◆ **PROBLEM REQUIREMENTS**
Every line below that has "data" in it should be copied.

Segment Open

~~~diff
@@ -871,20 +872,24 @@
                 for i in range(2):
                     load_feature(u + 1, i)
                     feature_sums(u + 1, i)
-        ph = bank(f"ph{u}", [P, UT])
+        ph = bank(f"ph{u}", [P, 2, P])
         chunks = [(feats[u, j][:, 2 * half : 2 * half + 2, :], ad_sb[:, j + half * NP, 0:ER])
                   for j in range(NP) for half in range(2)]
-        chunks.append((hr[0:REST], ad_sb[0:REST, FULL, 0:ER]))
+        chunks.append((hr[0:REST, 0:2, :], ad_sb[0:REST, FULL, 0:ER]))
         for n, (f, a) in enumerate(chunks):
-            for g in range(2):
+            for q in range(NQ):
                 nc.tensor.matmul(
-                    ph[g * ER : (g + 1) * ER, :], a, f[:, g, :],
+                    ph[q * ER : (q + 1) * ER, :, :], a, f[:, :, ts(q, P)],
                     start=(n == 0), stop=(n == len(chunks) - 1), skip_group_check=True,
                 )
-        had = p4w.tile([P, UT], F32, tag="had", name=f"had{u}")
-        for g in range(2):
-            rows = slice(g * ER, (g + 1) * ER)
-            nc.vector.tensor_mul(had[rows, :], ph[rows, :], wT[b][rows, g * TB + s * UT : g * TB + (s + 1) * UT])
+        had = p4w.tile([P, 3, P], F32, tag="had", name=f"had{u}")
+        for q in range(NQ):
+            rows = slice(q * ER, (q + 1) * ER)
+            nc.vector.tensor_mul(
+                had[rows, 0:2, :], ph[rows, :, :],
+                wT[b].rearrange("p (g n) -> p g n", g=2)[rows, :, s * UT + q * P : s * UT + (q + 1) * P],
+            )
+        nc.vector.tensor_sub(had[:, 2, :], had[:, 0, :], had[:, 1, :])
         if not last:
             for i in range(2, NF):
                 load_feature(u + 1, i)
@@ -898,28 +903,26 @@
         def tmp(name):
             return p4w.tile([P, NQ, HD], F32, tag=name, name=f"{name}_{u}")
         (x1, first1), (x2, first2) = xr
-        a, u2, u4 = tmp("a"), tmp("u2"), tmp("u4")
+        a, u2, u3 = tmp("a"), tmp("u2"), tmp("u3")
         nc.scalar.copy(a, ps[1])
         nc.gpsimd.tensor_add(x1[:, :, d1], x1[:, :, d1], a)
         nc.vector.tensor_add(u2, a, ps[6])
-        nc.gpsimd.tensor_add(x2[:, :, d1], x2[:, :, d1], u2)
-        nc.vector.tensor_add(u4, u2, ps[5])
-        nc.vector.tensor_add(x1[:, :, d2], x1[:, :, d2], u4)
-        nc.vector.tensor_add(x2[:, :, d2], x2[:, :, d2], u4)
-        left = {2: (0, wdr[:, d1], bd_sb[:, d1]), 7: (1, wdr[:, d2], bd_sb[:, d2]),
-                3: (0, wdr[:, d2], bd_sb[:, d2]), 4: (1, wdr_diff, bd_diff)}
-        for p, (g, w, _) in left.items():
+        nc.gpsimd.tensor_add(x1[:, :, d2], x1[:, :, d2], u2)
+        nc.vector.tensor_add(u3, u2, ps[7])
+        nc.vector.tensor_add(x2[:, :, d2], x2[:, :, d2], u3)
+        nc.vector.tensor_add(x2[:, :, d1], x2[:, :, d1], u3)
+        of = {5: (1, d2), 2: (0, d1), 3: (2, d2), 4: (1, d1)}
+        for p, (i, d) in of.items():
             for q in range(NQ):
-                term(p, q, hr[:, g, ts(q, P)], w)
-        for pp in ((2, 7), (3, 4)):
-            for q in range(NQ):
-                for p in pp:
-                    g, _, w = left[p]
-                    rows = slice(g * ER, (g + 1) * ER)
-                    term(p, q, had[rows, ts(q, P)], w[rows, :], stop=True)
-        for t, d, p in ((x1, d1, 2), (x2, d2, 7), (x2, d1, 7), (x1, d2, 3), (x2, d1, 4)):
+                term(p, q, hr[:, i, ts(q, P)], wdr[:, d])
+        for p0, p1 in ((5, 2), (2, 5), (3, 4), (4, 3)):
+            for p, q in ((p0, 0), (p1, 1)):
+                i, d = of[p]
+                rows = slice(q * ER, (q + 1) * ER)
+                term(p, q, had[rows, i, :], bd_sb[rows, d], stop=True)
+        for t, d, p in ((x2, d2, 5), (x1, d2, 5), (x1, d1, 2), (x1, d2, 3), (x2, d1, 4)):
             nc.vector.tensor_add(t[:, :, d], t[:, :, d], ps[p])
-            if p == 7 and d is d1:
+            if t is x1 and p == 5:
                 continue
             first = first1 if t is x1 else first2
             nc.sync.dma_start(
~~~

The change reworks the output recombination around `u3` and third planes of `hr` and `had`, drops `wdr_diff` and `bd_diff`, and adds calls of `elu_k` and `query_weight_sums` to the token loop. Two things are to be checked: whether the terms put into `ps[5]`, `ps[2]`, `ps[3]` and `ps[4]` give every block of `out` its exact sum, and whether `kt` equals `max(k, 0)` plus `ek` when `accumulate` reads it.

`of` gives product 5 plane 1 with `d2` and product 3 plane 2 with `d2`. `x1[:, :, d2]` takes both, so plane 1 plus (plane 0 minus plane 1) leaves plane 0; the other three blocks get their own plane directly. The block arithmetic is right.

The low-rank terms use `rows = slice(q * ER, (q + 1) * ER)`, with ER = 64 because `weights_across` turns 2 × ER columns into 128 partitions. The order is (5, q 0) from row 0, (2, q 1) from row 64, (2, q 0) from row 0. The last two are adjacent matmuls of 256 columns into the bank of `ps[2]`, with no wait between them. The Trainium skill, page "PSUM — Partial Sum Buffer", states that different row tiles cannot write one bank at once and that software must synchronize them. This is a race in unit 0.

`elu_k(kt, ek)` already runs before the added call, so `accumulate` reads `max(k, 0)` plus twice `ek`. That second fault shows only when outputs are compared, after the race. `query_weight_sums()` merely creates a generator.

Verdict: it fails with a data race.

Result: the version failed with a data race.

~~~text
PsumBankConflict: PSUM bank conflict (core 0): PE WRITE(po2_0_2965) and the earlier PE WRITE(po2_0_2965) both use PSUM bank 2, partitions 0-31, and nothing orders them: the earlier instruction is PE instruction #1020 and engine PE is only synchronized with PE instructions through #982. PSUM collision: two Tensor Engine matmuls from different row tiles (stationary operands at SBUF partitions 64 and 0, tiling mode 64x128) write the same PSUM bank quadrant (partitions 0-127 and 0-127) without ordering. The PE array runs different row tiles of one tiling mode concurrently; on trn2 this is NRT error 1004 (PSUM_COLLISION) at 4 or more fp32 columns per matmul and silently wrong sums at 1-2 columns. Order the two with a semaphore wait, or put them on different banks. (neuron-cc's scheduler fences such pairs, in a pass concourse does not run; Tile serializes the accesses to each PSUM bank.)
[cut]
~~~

Segment Closed

◆ **EXPECTED ANSWER**
Verdict: it fails with a data race.
Result: the version failed with a data race.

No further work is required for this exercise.